Becket urges federal appeals court to protect religious speech
WASHINGTON – Becket filed a friend-of-the-court brief yesterday urging the full U.S. Court of Appeals for the First Circuit to protect government employees’ private speech from state censorship. In Hussey v. City of Cambridge, a divided three-judge panel on the First Circuit ruled that government employers can punish private employee speech they deem too “disparaging”—giving officials broad power to silence off-duty speech they dislike or find politically inconvenient. Earlier this year, the full First Circuit agreed to rehear the case “en banc,” meaning in front of all active judges on the court. Becket’s brief warns that the “disparagement” standard uniquely threatens the free speech of religious Americans working for the government.
Brian Hussey is a Cambridge, Massachusetts police officer with over two decades of service on the force. In February 2021, he posted a short comment on his private Facebook page criticizing the decision to name a federal police-reform bill after George Floyd. He then decided to delete the post within a few hours. But after the police department received a complaint about the post, it placed him on administrative leave for nearly two months and suspended him without pay for four days. Hussey sued the City, and last year a divided panel on the First Circuit upheld the punishment, finding that the “disparaging” nature of his post meant it was entitled to less constitutional protection than ordinary political speech.
“Americans don’t lose their right to speak their mind when they take a government job,” said Adèle Keim, senior counsel at Becket. “Someone who doesn’t like your politics—or your religion—shouldn’t be able to get you fired because of something you said to your friends outside of work.”

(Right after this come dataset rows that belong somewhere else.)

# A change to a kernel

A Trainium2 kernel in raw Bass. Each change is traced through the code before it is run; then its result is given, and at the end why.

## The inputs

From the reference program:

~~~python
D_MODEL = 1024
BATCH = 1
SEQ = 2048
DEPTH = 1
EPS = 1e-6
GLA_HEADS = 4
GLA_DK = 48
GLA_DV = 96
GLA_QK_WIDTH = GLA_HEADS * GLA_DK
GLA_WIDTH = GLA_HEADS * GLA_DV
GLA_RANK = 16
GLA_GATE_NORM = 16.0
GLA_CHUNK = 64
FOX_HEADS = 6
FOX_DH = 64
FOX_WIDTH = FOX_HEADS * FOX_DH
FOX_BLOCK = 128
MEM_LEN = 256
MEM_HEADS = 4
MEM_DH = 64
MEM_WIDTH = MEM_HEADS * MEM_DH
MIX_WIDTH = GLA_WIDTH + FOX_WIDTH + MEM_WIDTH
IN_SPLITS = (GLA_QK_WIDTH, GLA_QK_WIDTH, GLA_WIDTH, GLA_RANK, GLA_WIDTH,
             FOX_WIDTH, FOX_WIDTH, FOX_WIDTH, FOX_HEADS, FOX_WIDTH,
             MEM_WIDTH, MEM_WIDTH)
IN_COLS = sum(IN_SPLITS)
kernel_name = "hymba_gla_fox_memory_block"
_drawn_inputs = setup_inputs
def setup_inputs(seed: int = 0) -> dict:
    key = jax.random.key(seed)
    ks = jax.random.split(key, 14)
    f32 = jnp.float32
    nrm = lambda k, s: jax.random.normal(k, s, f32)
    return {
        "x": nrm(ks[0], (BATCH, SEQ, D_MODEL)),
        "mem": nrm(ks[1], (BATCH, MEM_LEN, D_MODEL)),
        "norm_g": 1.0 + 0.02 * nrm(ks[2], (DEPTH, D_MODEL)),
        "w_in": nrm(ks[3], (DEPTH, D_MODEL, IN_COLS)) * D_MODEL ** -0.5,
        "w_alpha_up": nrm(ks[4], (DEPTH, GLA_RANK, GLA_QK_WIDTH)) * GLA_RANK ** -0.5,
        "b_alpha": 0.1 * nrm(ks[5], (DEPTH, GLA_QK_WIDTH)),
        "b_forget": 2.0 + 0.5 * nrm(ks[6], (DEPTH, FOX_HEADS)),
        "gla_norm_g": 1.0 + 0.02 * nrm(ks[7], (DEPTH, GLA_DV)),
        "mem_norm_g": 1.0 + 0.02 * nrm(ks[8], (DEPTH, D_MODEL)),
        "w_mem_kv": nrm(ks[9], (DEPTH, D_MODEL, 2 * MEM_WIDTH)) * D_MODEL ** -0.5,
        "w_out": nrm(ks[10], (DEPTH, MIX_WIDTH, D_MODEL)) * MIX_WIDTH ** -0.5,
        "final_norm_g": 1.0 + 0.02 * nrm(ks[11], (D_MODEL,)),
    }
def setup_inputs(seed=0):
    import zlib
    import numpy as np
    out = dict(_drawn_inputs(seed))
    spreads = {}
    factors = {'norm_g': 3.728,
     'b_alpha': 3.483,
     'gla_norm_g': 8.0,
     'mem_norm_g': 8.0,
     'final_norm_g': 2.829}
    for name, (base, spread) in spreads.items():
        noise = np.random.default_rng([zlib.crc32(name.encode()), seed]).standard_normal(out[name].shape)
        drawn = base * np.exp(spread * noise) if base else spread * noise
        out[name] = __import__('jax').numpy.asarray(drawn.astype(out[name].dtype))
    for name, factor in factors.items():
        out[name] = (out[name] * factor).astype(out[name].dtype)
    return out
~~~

If allowed to stand, the panel’s anti-disparagement rule would create a slippery slope, giving governments across the political spectrum vast discretion to silence employee speech they dislike. One administration might use it to censor criticism of a sitting president or advocacy for gun rights. Another might use it to punish pro-life advocacy or traditional religious views on marriage and sexuality. Once “disparaging” becomes the label that decides whether speech is protected, the loudest opponents get power over what government employees are allowed to say. Religious speech is especially at risk, because many religious believers hold views that differ from social consensus on deeply contested issues. Becket’s brief urges the full court to reject the panel’s standard and to reaffirm that speech does not lose protection simply because the speaker works for the government.
“The Supreme Court rejected McCarthyism in 1968,” said Keim. “The First Circuit should remind New England that when government employees talk politics or religion on their own time, the Constitution protects them.”
Oral argument in the case is scheduled for April 8, 2026.